**What is expected**: Exactly the lines from the one with "QUADS + g, g)" through the end of the material are to be output, both included, with no other text.

**Entries supplied**:
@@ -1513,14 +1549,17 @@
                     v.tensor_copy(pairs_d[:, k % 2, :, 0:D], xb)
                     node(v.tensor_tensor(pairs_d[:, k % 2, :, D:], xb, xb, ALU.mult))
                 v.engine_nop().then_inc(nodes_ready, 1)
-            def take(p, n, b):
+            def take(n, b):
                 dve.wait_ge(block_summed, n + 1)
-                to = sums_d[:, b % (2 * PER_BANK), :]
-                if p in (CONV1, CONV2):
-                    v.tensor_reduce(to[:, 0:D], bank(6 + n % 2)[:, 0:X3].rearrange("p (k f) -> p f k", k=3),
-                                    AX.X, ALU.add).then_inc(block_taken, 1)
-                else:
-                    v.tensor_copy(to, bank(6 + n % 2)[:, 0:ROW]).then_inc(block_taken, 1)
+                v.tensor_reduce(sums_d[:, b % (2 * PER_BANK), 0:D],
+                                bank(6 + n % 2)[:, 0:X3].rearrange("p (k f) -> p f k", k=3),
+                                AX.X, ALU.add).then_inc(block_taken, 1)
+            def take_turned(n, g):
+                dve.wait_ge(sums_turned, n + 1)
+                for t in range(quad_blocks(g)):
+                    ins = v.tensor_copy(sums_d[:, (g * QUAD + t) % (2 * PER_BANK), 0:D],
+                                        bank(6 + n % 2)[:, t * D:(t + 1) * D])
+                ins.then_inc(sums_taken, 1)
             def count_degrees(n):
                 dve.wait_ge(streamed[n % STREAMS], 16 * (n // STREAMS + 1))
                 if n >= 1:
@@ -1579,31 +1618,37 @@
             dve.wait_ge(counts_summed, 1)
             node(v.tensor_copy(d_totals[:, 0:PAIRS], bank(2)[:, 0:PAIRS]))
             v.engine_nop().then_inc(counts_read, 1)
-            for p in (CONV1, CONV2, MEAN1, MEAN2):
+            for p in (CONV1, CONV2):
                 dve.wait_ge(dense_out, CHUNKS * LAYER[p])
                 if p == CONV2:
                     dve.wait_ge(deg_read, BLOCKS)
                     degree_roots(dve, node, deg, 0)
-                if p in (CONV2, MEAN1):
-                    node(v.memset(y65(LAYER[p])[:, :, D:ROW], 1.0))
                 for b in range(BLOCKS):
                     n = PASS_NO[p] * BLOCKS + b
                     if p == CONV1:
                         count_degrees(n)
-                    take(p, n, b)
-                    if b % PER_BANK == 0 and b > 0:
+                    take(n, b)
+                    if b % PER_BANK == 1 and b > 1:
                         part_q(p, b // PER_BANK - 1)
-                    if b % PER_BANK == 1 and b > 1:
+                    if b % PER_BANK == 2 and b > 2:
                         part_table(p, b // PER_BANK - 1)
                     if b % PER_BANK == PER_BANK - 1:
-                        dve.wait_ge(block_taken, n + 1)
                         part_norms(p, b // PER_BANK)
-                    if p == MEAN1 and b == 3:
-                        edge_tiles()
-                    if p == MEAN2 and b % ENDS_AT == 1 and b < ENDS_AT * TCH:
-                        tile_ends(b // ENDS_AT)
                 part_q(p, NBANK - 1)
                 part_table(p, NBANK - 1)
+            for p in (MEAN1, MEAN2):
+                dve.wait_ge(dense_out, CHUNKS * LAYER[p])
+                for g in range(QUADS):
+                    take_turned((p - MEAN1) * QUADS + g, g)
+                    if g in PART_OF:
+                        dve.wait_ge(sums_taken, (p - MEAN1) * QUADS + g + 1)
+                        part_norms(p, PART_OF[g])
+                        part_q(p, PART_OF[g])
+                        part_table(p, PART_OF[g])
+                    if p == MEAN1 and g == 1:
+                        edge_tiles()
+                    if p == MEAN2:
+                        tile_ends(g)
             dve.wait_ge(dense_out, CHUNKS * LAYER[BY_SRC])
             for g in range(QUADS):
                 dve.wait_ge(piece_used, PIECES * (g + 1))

**Result of the exercise**:
+                    take_turned((p - MEAN1) * QUADS + g, g)
+                    if g in PART_OF:
+                        dve.wait_ge(sums_taken, (p - MEAN1) * QUADS + g + 1)
+                        part_norms(p, PART_OF[g])
+                        part_q(p, PART_OF[g])
+                        part_table(p, PART_OF[g])
+                    if p == MEAN1 and g == 1:
+                        edge_tiles()
+                    if p == MEAN2:
+                        tile_ends(g)
             dve.wait_ge(dense_out, CHUNKS * LAYER[BY_SRC])
             for g in range(QUADS):
                 dve.wait_ge(piece_used, PIECES * (g + 1))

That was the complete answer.